I love everything you said. I agree with you. I'm the W and unfortunately have actually been on the receiving end of those type of comments. I've listened to how our life expectancy is now longer then it used to be and how now we should be in open marriages. I've listened to the man I've loved for the last 22yrs. tell me he loves me but that he's not being true to himself by not exploring his sexuality with other females. It hurts. I'm not sure if this is a midlife crisis. But, really there's so many other things we could be concentrating on like our two beautiful amazing kids that we brought into this world. I feel like the loving man I once shared my life died 9yrs ago when his mom died of cancer. Perhaps he feels life is passing him by and he didn't get to play. I don't know but, it makes me so sad. That we can't seem to focus on what's truly important in life. If you're lucky enough to have someone by your side that loves you. Love them, honor them.

 

I'm with you Josh too. What will this do to our children? I'm sorry that happened to you. But, Josh I also don't want to give my kids the example of being disrepectful. I don't want them to learn to be selfish and too look out for only themselves. I want them to know that sometimes you do things because it brings joy to someone else. My H is only thinking of himself.

 

To the PinkWall please get some help before doing something drastic. Think of your words before telling your spouse that you are unhappy and the thought of being together forever is making you feel sad/trapped.
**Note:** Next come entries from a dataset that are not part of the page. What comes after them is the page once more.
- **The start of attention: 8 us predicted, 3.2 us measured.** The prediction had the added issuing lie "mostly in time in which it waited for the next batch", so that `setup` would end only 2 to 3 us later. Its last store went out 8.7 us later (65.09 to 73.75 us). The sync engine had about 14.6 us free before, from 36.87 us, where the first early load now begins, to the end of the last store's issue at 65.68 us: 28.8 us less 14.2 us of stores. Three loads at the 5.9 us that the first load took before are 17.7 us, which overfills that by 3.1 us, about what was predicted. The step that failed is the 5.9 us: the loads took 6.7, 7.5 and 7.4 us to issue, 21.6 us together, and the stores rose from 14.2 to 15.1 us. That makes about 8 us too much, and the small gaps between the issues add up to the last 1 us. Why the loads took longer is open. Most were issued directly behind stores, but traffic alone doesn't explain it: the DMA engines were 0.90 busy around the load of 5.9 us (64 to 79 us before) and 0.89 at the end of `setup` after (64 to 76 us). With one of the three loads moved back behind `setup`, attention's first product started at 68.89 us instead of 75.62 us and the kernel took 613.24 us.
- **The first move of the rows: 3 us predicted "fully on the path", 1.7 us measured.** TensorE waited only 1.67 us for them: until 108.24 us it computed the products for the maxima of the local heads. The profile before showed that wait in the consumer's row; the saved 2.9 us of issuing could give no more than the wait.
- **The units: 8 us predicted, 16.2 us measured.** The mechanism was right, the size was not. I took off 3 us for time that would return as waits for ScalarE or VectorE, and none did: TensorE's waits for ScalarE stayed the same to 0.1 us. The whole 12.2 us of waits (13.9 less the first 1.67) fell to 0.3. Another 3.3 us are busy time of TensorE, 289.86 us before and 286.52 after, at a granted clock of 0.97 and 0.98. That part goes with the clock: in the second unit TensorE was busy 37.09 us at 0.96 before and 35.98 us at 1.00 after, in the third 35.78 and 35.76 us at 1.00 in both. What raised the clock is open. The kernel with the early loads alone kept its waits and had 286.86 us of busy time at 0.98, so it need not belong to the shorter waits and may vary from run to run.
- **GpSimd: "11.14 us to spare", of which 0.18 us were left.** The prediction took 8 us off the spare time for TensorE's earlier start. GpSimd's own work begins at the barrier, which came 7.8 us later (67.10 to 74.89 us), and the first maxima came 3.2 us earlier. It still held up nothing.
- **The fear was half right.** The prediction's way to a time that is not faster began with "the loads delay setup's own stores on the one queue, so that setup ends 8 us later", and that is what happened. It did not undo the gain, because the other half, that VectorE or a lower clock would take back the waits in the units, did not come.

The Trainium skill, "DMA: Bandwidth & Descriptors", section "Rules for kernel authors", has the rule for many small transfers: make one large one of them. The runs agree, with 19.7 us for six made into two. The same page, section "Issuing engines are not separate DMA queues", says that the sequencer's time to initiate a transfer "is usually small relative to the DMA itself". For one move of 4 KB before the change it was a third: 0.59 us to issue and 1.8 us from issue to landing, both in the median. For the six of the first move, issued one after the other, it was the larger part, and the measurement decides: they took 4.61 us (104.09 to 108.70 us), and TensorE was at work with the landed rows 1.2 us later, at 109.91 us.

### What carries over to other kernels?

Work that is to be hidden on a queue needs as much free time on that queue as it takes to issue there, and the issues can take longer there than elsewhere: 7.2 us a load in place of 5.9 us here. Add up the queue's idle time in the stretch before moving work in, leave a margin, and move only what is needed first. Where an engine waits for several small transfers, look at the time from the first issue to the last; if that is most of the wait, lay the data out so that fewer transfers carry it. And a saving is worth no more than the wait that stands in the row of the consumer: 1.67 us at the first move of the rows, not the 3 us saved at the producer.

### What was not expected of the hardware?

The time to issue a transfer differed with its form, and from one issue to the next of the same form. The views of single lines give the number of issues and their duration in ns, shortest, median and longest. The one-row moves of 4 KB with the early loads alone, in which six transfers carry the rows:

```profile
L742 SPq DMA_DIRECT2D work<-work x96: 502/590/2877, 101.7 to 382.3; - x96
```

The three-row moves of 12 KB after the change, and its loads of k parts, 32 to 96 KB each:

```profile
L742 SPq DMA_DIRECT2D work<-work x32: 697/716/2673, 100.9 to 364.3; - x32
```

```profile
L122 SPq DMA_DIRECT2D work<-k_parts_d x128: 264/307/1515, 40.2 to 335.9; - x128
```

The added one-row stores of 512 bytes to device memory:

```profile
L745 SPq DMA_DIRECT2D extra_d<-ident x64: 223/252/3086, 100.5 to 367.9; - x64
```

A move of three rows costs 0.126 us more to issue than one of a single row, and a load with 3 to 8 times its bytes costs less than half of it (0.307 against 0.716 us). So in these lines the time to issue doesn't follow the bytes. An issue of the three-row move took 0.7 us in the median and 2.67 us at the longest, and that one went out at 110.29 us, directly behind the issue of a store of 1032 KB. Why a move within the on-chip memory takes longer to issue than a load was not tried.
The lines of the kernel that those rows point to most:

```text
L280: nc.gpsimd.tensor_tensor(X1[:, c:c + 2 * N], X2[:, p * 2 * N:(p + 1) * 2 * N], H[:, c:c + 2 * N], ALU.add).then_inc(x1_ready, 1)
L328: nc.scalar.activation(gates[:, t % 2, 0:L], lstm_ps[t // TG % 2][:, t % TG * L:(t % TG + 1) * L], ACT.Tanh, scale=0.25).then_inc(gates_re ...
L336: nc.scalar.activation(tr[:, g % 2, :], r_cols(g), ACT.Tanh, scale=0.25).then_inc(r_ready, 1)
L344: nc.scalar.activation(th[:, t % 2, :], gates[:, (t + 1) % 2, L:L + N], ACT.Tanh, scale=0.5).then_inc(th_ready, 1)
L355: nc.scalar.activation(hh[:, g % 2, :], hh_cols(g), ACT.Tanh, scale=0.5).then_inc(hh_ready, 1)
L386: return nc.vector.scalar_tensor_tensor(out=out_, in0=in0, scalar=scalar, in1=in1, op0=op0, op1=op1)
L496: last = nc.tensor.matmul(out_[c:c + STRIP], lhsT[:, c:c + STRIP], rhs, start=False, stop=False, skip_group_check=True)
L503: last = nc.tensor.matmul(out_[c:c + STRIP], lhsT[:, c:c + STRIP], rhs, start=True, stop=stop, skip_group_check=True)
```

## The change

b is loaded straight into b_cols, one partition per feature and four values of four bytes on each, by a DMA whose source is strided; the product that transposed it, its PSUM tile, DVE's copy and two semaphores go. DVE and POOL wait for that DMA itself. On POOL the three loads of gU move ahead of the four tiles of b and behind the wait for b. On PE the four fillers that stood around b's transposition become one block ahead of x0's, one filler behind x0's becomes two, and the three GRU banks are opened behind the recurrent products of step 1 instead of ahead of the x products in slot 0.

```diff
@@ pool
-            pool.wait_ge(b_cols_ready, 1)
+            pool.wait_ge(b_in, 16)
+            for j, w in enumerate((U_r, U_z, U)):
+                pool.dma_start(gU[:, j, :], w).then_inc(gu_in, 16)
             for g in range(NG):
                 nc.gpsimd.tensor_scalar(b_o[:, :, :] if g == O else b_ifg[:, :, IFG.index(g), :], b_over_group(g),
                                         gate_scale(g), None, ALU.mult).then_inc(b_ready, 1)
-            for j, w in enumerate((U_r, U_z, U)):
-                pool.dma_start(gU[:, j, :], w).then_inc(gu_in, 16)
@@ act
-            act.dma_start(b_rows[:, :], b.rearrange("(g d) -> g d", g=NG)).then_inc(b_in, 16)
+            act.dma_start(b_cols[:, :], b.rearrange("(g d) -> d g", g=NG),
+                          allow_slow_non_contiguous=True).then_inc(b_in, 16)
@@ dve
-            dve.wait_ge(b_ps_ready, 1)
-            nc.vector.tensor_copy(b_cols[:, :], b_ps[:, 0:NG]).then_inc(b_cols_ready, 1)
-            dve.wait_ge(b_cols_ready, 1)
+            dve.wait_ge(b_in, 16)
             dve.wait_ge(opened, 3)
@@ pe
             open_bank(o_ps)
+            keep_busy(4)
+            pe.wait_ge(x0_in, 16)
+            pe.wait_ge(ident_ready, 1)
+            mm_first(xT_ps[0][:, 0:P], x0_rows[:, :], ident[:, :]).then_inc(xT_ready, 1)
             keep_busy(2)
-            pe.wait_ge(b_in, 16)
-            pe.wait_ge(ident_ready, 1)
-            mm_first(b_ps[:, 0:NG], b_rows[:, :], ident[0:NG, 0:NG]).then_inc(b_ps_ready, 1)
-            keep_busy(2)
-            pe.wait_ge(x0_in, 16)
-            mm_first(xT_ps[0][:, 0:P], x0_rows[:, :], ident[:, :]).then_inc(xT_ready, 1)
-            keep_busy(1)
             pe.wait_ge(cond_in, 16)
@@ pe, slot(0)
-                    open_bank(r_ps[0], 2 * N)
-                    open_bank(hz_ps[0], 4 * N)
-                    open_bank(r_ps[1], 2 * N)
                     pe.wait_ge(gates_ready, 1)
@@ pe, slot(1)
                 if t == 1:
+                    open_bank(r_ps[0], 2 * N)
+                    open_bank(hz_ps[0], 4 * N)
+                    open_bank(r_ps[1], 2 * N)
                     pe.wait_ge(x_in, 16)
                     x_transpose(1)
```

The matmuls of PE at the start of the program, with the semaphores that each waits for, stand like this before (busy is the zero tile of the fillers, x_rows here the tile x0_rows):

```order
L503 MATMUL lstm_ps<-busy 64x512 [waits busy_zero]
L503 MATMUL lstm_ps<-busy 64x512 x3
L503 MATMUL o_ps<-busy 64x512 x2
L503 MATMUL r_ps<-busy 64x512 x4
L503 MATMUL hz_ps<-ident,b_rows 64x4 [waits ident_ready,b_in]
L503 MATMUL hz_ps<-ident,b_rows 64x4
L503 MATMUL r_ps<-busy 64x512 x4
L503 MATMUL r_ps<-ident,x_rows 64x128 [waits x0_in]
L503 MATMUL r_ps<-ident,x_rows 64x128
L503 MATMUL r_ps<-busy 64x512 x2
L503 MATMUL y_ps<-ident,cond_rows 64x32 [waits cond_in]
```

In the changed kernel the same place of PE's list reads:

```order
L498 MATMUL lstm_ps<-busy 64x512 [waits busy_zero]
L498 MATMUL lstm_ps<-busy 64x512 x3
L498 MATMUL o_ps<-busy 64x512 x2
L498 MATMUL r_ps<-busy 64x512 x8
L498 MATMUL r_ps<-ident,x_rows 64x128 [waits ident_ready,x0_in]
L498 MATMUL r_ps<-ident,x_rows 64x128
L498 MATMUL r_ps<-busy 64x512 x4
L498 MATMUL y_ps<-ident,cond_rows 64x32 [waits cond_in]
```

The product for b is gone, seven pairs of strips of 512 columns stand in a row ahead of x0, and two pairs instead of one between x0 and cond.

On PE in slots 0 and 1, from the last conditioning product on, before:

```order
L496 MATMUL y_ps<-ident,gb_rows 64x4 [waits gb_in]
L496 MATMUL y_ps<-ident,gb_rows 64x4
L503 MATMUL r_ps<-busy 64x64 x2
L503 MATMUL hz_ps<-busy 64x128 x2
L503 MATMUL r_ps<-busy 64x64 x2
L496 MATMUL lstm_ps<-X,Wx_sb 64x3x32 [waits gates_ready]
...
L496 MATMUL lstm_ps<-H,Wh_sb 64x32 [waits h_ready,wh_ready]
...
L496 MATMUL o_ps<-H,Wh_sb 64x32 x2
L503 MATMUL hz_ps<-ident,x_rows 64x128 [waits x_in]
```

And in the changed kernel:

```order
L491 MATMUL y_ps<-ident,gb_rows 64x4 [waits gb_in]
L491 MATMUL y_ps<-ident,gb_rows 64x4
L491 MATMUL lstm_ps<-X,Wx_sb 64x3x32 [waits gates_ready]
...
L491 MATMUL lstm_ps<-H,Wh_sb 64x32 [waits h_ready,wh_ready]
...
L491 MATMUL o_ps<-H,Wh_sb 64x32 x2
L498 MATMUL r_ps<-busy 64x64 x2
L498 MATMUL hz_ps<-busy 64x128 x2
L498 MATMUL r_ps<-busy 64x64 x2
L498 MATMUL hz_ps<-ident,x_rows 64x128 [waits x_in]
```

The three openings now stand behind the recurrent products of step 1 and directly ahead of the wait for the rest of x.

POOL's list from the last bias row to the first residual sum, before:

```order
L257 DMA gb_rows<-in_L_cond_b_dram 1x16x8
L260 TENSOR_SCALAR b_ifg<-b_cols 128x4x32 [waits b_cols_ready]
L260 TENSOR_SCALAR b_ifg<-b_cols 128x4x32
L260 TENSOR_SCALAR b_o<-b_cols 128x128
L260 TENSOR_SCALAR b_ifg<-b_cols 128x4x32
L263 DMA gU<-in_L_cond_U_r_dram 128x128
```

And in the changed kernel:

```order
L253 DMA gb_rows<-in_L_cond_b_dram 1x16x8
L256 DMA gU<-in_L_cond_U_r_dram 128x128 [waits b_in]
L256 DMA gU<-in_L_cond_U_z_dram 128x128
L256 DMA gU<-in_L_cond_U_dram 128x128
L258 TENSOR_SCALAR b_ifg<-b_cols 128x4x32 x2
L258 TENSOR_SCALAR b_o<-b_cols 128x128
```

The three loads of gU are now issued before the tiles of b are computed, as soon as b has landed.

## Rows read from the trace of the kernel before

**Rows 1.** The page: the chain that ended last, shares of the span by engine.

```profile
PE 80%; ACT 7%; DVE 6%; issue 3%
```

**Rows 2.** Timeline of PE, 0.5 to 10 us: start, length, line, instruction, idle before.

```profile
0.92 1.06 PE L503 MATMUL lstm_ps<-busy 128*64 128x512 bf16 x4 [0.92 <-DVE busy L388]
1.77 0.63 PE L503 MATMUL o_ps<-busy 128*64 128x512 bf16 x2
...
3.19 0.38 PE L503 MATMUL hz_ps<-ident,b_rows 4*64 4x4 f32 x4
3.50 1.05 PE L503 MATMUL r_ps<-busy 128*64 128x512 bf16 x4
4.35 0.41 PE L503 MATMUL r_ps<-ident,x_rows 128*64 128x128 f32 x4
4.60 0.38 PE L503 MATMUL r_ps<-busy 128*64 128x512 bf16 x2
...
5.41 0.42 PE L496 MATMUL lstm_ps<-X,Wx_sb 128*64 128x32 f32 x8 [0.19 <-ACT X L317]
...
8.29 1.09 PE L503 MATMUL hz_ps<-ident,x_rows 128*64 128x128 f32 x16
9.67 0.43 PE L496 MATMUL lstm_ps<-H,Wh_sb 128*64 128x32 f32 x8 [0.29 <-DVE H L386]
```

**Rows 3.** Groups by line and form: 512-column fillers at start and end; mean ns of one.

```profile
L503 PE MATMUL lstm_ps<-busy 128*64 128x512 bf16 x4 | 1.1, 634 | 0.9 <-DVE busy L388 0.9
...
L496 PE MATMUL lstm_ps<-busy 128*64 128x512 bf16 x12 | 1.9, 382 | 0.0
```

Take time to learn honestly what's happening with you? Perhaps a new interest, learning a new skill. Thinking of someone else other than yourself. I don't know really. I think it's such an individual journey. But, as someone who just asked her H to leave last Sunday. Don't do it. Please think of your kids and get some help for yourself and possibly together too. Unless there is abuse or something else happening that you haven't mentioned. Look within before putting it onto your spouse and kiddos.

 

I'm hurting so much and really you could have been him posting all this. Although he would be saying something like we weren't meant to be in long term relationships and that science tells us that it's not natural. The thing is we're amazing and we have choices to make. We don't need to let others tell us how to feel or how to behave. It's all a choice at the end of the day. He made his choice to be the New Him = flirting, dipping in and out of relationships after 14yrs. of marriage and 2 kids. He would have never left he just wanted me to accept him. I tried it has been a long 9yrs. of trying to accept my disresptful flirtatious H. I just couldn't keep it up. So, please think about what's missing from your life.

 

Sorry, to go on and on. I'm just having a rough day and this makes me so sad. I just think of my kids. And reading the boards makes me realize my kids are not unique there are so many going through this. I hate hurting them. I hate to think of all the kids out there crying that mom and dad are no longer together. I'm not advocating to stay together just for the kids. But, I am for turning every stone over before throwing in the towel.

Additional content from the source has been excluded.